The MSHA plan is based on a review of data from eight underground mining accidents in which five or more workers were killed between 2000 and 2009. “The goal,” states an MSHA news release, “is to prevent major accidents—from fires to explosions” with “enhanced enforcement efforts” to begin Jan. 1, 2011. The review does not include the April 5 explosion that killed 29 miners at Massey Energy’s Upper Big Branch Mine in Montcoal, West Virginia.

State and federal investigations into the Upper Big Branch explosion—the worst U.S. coal-mining disaster in 40 years—still drag on after nearly nine months. Massey is currently refusing to cooperate with MSHA tests on a longwall mining machine spray unit that is supposed to reduce explosive coal dust during production. MSHA has in turn threatened to seize control of the mine if the company does not comply.

Massey, meanwhile, is attempting to make the case that the explosion had nothing to do with high methane gas levels. In a talk to a mining industry conference November 18, Massey CEO Don Blankenship claimed the blast was a natural occurrence, resulting from natural gas leaking into the area through a crack in the mining floor.

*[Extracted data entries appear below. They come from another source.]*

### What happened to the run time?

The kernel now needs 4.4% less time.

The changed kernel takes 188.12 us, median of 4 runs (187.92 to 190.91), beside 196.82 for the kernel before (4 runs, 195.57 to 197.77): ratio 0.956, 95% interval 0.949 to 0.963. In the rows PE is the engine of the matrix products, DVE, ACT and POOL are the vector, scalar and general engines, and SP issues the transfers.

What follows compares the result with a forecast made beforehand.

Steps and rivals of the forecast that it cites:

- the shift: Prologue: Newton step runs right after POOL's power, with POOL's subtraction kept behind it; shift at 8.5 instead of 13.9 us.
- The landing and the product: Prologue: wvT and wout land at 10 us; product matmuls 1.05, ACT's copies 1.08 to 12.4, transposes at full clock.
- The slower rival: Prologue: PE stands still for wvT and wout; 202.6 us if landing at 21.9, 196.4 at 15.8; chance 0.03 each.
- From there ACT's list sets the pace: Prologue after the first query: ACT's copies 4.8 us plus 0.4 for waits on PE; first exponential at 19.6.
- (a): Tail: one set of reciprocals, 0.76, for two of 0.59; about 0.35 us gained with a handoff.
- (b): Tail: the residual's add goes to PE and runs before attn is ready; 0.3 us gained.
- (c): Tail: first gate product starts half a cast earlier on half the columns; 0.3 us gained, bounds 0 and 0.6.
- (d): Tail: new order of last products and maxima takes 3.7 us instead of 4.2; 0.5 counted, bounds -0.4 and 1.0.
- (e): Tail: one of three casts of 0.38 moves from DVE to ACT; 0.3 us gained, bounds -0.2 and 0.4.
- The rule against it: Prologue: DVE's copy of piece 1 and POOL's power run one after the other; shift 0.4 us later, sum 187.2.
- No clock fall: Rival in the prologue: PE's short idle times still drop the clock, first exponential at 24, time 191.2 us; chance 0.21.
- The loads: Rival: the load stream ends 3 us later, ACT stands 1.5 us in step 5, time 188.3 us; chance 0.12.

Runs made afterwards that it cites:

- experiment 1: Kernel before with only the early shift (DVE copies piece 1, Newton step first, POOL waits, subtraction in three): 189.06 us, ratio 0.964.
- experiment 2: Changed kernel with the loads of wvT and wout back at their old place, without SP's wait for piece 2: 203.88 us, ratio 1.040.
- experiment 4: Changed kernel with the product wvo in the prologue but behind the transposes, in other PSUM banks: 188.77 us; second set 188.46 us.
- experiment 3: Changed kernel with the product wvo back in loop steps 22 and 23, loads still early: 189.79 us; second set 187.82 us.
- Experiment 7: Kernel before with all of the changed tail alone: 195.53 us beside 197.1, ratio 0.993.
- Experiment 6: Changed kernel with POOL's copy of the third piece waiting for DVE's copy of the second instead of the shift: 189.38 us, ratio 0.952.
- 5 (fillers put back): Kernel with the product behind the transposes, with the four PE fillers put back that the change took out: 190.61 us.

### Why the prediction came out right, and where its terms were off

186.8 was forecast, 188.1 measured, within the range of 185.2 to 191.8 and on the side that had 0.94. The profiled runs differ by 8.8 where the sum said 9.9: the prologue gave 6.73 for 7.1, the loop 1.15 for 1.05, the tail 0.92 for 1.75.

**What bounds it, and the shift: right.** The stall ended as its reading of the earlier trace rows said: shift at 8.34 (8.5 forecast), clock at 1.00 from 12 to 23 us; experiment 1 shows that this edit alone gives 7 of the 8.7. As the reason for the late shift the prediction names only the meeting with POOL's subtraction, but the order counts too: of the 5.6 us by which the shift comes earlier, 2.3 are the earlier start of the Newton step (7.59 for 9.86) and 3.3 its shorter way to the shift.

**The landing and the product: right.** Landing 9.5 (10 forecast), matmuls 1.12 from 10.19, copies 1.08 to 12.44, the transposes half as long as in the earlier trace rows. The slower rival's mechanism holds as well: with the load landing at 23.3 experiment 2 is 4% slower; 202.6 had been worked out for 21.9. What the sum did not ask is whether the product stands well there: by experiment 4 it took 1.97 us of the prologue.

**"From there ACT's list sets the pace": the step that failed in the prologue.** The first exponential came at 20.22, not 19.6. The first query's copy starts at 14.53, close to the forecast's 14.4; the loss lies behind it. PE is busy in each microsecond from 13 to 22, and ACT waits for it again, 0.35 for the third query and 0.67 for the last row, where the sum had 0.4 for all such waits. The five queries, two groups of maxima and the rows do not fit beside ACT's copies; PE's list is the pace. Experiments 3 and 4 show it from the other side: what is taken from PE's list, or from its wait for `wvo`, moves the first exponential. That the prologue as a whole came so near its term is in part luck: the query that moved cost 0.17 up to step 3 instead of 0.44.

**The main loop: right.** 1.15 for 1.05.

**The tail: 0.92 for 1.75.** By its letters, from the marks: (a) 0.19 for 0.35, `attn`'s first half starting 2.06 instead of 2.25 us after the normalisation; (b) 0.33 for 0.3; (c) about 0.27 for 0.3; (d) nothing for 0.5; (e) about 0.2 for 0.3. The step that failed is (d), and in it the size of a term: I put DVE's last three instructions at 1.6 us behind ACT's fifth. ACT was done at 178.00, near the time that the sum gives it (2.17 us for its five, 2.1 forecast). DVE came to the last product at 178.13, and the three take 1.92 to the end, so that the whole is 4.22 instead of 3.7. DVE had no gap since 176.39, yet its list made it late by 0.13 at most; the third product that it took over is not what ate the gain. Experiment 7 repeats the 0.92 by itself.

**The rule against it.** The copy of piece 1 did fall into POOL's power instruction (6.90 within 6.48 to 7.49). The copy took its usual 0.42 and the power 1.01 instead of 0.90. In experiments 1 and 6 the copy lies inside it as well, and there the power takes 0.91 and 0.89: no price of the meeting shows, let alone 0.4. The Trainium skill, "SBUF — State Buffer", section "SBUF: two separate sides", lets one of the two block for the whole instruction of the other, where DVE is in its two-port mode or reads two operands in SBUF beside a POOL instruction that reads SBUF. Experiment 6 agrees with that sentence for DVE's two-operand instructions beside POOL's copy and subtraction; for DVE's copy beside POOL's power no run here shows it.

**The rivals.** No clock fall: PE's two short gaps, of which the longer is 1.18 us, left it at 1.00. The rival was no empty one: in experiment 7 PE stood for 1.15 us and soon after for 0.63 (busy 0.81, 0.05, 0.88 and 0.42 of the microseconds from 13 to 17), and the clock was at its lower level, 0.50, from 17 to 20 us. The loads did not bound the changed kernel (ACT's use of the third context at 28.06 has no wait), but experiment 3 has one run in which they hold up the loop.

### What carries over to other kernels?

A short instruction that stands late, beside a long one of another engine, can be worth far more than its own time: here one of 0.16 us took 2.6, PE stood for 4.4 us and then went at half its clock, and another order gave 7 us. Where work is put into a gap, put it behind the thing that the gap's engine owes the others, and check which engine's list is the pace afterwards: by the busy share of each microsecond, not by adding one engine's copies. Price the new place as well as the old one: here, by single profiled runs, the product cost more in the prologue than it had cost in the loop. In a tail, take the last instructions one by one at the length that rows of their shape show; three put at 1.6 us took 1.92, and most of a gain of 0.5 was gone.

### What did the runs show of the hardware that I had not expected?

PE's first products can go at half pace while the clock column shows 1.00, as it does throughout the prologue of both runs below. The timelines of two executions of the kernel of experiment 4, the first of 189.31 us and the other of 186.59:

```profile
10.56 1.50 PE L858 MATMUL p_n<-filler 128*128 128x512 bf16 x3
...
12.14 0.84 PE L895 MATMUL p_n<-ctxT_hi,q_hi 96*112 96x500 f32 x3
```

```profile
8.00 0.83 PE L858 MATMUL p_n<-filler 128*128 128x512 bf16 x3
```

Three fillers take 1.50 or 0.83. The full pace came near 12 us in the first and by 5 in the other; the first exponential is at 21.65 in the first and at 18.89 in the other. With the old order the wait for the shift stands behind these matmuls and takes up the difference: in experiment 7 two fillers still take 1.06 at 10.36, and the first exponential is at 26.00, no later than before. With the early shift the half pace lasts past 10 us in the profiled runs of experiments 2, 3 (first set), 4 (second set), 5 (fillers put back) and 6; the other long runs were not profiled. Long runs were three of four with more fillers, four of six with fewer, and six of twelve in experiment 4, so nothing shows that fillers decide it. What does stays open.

A similar attempt to wash its hands of responsibility was put forward by International Coal Group, the owners of the Sago Mine in West Virginia, where an explosion in 2006 killed 12 miners. The company argued the accident was caused by lightning.

The Upper Big Branch Mine has a long record of safety violations prior the April 5 blast, as well as unsafe working conditions since then. In early November the mine had to be evacuated as methane gas levels reached explosive levels.

In another development, MSHA for the first time ever is seeking a court order to close a coal mine because of unsafe working conditions. A preliminary injunction is being sought against Freedom Energy’s Mine no.1 in Pike County, Kentucky; the mine is owned by Massey Energy.

Over the past three years inspectors have issued 1,952 citations and 81 orders to close the mine. According to MSHA, seven miners have been injured as a result of falling roofs in the past two years. Six major roof falls have occurred there since August 11.